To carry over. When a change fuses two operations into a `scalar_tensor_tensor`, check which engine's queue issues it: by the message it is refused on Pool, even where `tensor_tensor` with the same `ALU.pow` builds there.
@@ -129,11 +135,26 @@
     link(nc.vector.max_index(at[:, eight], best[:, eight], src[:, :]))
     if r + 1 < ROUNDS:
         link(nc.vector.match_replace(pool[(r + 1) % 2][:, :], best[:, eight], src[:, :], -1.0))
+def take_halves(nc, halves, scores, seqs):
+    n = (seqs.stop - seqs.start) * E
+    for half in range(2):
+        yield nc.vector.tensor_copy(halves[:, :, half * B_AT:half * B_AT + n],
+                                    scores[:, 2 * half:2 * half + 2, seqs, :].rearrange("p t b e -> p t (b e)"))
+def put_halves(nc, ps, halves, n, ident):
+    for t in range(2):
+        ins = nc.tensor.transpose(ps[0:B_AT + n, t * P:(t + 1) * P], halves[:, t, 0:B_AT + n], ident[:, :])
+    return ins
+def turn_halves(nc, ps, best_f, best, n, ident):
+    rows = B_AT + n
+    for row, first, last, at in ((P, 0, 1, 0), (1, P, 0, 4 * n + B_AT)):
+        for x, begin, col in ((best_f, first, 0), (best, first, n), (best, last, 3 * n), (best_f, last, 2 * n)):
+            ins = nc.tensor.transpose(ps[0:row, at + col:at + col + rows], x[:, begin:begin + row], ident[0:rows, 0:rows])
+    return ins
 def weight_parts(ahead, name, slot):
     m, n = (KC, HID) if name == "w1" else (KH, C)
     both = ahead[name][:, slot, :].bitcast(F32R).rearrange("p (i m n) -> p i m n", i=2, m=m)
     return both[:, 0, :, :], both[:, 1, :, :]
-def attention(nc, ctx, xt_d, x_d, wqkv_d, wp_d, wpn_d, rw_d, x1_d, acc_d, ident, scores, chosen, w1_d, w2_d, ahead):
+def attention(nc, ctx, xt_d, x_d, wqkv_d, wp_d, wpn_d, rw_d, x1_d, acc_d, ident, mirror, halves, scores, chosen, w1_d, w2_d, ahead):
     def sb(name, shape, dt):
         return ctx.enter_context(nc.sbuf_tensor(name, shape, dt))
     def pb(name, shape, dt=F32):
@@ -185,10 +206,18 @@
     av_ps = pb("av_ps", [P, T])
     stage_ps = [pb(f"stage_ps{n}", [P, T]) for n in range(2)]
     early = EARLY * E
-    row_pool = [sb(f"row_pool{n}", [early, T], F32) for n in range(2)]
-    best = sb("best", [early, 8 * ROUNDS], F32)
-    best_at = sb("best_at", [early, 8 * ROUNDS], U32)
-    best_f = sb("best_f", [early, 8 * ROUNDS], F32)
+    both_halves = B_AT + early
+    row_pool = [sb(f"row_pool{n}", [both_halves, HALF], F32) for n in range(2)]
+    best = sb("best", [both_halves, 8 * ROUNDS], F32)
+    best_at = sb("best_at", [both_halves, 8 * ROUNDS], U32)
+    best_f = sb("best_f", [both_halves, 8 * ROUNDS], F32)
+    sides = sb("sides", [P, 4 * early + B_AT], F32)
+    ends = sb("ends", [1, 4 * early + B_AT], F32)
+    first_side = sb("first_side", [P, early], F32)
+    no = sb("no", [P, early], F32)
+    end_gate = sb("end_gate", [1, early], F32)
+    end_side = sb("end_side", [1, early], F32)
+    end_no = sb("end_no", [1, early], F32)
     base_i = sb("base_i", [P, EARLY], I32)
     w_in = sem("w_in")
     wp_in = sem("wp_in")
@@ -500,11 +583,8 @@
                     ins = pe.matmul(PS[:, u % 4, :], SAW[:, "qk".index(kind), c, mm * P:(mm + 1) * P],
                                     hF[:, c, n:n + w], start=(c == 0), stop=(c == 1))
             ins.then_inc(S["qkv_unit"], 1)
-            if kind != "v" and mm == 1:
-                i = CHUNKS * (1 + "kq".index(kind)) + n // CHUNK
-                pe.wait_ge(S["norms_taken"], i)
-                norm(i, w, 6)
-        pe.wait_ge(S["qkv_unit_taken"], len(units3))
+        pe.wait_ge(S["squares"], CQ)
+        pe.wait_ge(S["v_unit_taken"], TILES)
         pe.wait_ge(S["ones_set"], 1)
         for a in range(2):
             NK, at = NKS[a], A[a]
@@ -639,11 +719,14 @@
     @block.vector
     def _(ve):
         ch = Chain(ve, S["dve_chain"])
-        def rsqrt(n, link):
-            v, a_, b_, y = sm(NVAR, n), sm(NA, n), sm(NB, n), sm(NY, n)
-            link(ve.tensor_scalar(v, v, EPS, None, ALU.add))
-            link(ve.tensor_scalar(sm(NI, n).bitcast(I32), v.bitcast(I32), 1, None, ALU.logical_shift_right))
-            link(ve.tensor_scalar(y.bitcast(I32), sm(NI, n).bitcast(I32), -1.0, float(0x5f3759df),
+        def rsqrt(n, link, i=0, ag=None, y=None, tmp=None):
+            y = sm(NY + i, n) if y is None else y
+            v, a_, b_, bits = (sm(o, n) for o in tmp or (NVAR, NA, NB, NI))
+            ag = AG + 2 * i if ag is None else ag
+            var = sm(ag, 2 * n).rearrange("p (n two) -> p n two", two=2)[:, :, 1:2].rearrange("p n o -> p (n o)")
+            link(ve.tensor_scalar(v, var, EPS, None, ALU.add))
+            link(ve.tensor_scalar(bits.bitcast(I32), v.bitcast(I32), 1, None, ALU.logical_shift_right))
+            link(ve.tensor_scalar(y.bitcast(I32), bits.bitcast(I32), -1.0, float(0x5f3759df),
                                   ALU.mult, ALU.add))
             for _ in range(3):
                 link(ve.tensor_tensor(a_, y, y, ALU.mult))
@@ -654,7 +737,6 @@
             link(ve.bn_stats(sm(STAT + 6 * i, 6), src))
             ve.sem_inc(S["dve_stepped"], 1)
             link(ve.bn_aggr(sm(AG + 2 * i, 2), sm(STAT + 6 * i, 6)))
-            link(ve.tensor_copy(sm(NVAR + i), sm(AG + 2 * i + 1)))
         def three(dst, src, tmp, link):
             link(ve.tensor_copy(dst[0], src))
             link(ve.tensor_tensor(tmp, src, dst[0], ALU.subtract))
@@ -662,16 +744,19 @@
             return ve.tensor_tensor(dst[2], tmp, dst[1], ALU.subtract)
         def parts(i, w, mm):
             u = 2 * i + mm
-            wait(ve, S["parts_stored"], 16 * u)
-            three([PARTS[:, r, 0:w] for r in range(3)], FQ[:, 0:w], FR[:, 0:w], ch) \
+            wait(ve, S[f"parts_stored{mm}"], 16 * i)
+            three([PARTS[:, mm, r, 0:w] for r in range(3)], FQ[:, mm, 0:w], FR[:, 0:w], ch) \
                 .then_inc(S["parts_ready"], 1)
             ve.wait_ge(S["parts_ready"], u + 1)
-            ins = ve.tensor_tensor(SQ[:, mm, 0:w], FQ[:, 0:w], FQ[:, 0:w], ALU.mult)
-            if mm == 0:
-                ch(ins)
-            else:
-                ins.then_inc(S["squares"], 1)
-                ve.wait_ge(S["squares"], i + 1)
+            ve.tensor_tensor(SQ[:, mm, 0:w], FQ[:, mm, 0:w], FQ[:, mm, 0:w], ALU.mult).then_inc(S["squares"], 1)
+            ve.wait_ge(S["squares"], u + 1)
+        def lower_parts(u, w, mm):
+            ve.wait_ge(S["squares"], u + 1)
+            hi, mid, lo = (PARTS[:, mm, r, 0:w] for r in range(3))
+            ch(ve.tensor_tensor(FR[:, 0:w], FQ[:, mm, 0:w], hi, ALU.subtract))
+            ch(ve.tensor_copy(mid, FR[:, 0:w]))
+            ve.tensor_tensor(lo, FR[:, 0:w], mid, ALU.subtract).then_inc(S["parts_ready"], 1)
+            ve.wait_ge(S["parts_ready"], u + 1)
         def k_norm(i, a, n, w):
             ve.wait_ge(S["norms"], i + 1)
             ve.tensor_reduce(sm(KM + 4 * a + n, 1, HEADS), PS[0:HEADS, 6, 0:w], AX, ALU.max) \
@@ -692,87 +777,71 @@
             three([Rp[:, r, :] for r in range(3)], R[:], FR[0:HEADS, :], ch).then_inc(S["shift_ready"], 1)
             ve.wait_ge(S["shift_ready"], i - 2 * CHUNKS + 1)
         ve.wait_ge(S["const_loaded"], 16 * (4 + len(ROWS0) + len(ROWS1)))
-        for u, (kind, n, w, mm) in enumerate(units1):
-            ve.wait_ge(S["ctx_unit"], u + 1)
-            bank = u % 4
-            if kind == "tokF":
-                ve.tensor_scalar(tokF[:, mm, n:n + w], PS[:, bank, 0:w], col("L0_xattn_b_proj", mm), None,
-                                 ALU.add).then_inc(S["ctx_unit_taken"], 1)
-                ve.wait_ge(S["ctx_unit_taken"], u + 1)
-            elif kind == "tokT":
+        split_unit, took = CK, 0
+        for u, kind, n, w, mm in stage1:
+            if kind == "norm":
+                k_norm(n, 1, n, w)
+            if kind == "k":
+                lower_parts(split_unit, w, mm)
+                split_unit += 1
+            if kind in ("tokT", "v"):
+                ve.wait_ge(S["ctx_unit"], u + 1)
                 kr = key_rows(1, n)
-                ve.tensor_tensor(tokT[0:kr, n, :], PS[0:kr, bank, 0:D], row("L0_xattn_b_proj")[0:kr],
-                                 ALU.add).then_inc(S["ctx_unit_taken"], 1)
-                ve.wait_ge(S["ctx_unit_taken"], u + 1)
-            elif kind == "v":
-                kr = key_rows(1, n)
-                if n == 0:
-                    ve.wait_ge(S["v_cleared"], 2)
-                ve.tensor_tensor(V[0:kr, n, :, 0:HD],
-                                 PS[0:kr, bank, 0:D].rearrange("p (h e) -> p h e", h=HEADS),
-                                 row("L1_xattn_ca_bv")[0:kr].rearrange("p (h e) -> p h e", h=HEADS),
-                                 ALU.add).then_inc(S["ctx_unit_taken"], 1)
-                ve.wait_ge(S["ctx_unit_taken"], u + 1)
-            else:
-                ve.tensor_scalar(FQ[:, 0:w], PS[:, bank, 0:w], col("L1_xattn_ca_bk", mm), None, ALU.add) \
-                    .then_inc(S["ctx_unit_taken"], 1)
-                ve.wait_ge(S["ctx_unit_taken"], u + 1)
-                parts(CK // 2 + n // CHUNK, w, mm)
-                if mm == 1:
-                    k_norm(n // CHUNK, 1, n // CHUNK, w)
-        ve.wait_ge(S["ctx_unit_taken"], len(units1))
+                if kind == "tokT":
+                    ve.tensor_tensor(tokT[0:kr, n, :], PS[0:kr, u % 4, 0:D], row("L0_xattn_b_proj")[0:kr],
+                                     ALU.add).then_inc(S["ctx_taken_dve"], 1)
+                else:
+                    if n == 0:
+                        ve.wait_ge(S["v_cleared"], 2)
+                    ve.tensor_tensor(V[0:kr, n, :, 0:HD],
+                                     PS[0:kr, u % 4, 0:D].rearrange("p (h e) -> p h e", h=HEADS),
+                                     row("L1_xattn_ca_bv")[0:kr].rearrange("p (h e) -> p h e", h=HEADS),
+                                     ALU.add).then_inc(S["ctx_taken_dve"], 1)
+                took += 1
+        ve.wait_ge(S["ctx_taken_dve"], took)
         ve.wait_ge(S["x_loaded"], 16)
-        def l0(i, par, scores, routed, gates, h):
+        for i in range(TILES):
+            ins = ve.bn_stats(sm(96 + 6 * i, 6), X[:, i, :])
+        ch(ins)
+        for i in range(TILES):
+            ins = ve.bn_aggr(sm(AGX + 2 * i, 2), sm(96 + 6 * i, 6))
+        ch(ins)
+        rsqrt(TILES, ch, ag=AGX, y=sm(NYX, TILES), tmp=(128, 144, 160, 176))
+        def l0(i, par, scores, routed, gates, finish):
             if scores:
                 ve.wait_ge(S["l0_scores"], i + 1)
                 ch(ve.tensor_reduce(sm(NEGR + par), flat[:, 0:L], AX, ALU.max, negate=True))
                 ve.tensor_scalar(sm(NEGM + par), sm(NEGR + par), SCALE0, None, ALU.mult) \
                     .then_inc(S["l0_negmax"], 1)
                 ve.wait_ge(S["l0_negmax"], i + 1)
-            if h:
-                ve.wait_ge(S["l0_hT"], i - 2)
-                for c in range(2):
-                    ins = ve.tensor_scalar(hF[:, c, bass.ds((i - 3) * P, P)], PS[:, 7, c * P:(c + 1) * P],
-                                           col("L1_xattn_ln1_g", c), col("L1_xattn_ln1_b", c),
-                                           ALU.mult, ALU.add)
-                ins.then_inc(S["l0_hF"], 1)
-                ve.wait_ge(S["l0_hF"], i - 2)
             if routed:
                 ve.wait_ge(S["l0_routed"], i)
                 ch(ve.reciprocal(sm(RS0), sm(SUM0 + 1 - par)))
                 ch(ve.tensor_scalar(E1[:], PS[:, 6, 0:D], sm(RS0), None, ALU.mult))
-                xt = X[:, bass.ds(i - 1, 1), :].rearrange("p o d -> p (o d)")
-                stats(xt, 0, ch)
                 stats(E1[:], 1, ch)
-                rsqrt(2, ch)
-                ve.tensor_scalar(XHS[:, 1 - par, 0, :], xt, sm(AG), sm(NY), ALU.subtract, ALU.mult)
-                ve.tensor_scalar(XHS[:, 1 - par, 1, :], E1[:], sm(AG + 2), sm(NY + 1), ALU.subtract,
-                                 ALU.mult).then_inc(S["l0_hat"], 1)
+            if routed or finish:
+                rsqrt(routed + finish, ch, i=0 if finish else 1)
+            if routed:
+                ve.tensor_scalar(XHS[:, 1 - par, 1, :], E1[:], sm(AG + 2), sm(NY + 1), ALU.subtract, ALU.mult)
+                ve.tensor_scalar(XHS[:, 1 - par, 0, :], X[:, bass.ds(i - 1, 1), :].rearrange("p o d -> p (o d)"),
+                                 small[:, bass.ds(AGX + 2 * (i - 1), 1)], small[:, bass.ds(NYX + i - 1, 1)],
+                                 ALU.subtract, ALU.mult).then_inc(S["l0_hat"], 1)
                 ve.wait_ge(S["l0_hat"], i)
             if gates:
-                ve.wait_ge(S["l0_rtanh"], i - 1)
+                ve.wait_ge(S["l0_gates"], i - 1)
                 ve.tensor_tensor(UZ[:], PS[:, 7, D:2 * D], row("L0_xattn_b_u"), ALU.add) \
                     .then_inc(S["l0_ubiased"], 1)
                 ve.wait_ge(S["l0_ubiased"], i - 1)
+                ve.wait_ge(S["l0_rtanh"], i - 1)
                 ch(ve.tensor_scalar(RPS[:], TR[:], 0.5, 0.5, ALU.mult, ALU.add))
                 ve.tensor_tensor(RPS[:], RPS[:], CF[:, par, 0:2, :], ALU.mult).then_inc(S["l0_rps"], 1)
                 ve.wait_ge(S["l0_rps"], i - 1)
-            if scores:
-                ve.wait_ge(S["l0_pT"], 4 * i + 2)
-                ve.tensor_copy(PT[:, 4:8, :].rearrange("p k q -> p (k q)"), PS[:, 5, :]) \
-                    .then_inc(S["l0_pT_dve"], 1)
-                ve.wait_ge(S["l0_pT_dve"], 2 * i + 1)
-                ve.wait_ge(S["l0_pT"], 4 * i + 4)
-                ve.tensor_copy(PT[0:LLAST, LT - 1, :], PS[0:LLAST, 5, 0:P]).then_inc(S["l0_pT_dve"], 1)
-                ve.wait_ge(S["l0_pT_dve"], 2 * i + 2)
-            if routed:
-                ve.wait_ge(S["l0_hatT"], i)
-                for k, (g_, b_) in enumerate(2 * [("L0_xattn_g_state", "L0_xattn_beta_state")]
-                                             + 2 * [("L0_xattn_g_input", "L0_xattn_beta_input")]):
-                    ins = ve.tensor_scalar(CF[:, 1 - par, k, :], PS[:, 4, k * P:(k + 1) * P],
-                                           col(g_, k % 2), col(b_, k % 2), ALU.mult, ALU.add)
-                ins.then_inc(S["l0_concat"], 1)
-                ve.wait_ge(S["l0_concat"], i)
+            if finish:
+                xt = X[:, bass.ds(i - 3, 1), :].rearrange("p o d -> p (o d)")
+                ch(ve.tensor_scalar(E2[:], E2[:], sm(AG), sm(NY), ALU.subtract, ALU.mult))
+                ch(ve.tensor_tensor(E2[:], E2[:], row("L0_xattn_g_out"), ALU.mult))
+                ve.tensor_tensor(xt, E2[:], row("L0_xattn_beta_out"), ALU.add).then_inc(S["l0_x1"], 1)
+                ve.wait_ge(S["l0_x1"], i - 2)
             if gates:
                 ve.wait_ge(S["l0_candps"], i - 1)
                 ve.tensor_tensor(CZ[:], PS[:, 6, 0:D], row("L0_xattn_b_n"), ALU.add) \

Prompt: Scan the material above for the word "return". Copy each line where it occurs.

Answer section:
+    return ins
+    return ins
     return both[:, 0, :, :], both[:, 1, :, :]
         return ctx.enter_context(nc.sbuf_tensor(name, shape, dt))
             return ve.tensor_tensor(dst[2], tmp, dst[1], ALU.subtract)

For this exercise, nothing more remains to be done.